▶ _Task to carry out_
What lines of the material below include the string "None"? Copy all of them.

........

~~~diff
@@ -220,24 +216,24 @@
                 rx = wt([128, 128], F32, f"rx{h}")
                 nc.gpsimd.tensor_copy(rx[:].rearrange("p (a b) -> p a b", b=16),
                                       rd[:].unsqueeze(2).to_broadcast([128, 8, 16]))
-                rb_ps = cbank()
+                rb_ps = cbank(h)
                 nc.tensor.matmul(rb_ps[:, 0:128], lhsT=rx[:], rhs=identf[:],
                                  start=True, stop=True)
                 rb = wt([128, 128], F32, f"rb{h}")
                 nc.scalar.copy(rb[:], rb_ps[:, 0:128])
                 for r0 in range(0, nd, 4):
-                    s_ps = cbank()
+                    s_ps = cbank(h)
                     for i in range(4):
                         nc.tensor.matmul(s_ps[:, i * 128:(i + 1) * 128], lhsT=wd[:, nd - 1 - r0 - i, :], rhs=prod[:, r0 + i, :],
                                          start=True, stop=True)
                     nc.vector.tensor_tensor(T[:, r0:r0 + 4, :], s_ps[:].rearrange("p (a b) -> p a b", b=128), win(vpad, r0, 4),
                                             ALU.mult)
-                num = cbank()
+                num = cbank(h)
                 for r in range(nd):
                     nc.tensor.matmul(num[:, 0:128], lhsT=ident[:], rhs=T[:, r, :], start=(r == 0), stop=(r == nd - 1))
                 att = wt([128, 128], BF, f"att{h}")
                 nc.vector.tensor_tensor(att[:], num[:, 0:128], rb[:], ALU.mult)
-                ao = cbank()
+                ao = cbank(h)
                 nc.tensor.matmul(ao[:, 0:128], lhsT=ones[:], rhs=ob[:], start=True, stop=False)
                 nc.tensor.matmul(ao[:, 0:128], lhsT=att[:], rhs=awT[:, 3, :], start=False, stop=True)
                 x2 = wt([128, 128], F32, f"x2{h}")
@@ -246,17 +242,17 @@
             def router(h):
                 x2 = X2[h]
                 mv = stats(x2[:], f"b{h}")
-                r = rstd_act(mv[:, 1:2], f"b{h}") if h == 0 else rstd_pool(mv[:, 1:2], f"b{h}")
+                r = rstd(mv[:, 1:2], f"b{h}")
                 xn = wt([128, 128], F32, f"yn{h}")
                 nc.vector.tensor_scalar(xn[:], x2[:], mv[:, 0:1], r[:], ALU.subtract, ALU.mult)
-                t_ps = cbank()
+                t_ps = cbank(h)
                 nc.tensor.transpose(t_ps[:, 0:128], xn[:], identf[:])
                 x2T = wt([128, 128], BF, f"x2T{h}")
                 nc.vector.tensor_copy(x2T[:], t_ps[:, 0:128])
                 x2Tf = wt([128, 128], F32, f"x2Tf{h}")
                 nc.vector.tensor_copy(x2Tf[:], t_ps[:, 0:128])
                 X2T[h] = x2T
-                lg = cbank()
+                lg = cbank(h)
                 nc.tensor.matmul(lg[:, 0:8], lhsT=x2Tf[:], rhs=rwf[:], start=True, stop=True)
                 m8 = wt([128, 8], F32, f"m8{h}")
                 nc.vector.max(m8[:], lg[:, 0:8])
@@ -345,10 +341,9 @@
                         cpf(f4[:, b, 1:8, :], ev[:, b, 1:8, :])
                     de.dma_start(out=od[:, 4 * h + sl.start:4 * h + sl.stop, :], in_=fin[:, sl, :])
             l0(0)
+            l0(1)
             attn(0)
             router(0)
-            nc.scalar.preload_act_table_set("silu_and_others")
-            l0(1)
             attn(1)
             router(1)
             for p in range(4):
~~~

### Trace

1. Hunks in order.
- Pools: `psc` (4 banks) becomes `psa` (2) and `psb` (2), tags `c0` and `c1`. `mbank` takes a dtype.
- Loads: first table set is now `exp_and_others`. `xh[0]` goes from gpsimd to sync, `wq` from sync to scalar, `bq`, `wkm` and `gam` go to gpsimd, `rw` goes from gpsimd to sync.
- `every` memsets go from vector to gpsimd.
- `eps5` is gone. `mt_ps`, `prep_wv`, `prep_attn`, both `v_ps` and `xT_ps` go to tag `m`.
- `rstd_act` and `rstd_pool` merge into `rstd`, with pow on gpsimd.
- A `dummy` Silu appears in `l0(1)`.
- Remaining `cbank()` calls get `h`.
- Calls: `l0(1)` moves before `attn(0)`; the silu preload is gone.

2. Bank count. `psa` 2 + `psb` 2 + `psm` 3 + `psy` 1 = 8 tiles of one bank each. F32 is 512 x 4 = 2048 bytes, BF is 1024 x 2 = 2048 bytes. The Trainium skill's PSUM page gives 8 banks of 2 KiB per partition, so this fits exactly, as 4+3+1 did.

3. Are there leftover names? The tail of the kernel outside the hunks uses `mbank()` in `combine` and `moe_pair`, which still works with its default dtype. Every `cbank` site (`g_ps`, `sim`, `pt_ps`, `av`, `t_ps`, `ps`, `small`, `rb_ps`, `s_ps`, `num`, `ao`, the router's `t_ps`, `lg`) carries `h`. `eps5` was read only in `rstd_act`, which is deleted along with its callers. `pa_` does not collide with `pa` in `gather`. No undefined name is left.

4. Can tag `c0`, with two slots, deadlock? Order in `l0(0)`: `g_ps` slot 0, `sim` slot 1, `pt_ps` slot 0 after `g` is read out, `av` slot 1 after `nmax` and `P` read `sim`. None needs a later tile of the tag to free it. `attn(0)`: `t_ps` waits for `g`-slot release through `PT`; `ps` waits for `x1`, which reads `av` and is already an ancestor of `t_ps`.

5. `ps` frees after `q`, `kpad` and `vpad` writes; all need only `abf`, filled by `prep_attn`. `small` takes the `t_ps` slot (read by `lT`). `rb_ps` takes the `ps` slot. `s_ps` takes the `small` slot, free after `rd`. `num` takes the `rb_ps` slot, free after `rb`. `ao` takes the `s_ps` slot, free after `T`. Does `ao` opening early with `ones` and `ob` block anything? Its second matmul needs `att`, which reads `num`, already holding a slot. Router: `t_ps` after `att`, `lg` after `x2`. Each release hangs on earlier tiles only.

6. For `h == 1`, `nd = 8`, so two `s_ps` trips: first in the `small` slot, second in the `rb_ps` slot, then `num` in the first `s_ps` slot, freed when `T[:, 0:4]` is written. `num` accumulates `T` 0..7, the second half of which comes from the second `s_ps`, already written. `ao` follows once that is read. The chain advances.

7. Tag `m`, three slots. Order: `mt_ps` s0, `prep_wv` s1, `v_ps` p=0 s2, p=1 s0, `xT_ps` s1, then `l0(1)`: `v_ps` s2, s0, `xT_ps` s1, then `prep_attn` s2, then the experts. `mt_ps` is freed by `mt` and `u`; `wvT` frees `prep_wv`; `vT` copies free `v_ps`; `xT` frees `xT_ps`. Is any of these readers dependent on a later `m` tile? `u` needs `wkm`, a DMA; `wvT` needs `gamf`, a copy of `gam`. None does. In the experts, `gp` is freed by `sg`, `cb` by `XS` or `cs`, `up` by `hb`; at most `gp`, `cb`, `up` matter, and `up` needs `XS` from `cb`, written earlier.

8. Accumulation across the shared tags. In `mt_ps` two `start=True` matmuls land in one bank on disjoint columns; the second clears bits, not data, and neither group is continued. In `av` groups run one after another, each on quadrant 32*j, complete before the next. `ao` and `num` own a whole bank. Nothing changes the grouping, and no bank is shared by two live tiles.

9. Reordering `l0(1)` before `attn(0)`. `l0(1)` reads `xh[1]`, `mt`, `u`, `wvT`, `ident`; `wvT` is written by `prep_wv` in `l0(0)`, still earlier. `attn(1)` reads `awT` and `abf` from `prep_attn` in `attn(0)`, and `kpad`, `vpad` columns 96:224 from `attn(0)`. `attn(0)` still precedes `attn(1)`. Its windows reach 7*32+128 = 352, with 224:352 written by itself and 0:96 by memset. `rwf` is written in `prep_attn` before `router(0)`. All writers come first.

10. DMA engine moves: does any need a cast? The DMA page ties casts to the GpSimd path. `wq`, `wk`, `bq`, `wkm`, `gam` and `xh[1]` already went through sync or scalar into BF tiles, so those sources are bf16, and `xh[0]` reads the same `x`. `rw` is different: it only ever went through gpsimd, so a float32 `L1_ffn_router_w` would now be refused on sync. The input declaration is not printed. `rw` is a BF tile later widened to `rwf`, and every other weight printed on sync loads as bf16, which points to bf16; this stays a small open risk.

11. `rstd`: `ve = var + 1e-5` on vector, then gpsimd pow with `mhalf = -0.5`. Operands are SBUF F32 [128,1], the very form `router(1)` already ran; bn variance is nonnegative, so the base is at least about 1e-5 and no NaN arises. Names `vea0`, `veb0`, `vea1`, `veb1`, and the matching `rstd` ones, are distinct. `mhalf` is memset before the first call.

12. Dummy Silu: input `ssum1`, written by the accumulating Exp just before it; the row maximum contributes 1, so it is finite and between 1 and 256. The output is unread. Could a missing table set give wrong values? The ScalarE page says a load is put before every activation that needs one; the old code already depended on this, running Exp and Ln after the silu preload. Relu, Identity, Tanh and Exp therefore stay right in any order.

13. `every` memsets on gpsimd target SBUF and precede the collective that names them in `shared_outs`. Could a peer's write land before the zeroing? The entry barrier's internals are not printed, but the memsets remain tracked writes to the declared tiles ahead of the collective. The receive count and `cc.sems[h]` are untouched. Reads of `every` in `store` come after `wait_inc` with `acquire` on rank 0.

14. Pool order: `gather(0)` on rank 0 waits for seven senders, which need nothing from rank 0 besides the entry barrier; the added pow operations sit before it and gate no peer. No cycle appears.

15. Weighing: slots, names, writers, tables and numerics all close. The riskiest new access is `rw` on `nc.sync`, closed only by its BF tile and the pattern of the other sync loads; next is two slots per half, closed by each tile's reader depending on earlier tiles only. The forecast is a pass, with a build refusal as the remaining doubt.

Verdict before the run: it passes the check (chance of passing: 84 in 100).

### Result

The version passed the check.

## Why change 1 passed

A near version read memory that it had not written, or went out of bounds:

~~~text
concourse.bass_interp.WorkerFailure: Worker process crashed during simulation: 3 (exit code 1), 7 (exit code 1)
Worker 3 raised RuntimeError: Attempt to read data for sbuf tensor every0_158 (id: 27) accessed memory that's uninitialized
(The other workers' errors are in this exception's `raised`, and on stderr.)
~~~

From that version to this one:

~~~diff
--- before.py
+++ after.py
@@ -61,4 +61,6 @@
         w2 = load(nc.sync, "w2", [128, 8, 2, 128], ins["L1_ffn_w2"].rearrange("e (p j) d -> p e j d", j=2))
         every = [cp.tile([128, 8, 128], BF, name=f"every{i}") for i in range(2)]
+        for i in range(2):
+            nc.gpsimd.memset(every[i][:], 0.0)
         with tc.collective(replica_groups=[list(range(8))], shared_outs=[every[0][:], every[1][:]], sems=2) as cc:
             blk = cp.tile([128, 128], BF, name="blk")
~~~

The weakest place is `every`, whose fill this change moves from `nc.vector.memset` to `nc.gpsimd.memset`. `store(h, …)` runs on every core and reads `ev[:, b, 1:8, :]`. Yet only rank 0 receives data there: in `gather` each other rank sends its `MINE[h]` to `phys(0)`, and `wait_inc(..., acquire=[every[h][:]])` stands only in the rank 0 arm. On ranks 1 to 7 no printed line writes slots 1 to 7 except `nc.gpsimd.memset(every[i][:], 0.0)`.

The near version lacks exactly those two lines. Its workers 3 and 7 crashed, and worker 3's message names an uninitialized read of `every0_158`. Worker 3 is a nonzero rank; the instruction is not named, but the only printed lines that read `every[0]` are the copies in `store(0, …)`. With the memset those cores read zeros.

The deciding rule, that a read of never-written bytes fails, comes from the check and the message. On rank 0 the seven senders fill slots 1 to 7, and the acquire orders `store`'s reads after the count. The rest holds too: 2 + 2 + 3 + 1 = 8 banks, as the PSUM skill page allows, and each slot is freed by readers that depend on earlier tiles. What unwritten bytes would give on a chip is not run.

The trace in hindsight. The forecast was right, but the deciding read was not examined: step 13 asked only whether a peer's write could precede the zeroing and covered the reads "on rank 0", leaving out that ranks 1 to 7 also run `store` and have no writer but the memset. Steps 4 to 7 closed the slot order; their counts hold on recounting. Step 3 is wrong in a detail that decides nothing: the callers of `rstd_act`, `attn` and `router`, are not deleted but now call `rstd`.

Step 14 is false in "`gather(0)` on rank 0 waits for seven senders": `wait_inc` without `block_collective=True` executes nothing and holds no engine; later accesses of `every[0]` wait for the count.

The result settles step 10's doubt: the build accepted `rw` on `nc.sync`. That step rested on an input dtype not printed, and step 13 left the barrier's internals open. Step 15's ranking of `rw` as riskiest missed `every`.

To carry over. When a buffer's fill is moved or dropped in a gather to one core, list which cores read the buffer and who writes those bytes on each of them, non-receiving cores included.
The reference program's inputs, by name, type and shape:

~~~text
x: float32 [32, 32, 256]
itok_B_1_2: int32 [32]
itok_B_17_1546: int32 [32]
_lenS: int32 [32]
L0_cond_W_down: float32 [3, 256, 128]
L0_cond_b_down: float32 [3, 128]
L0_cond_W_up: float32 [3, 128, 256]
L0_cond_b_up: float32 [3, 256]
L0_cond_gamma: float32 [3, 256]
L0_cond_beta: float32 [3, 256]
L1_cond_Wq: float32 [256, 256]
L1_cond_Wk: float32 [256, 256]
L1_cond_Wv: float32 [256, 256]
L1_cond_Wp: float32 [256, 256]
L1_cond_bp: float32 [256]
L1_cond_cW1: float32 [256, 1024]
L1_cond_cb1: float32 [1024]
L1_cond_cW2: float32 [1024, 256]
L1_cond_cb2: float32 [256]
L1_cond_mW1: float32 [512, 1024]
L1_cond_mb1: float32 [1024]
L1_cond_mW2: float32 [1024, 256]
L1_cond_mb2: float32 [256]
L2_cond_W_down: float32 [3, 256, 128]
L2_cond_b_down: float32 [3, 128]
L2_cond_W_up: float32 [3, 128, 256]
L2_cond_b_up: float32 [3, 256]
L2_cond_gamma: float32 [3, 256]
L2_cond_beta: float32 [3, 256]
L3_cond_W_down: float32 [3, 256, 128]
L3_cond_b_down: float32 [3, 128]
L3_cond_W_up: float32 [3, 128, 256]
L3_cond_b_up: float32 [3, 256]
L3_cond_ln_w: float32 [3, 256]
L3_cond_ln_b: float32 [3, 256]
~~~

........

▶ _Written answer_
4. Can tag `c0`, with two slots, deadlock? Order in `l0(0)`: `g_ps` slot 0, `sim` slot 1, `pt_ps` slot 0 after `g` is read out, `av` slot 1 after `nmax` and `P` read `sim`. None needs a later tile of the tag to free it. `attn(0)`: `t_ps` waits for `g`-slot release through `PT`; `ps` waits for `x1`, which reads `av` and is already an ancestor of `t_ps`.
7. Tag `m`, three slots. Order: `mt_ps` s0, `prep_wv` s1, `v_ps` p=0 s2, p=1 s0, `xT_ps` s1, then `l0(1)`: `v_ps` s2, s0, `xT_ps` s1, then `prep_attn` s2, then the experts. `mt_ps` is freed by `mt` and `u`; `wvT` frees `prep_wv`; `vT` copies free `v_ps`; `xT` frees `xT_ps`. Is any of these readers dependent on a later `m` tile? `u` needs `wkm`, a DMA; `wvT` needs `gamf`, a copy of `gam`. None does. In the experts, `gp` is freed by `sg`, `cb` by `XS` or `cs`, `up` by `hb`; at most `gp`, `cb`, `up` matter, and `up` needs `XS` from `cb`, written earlier.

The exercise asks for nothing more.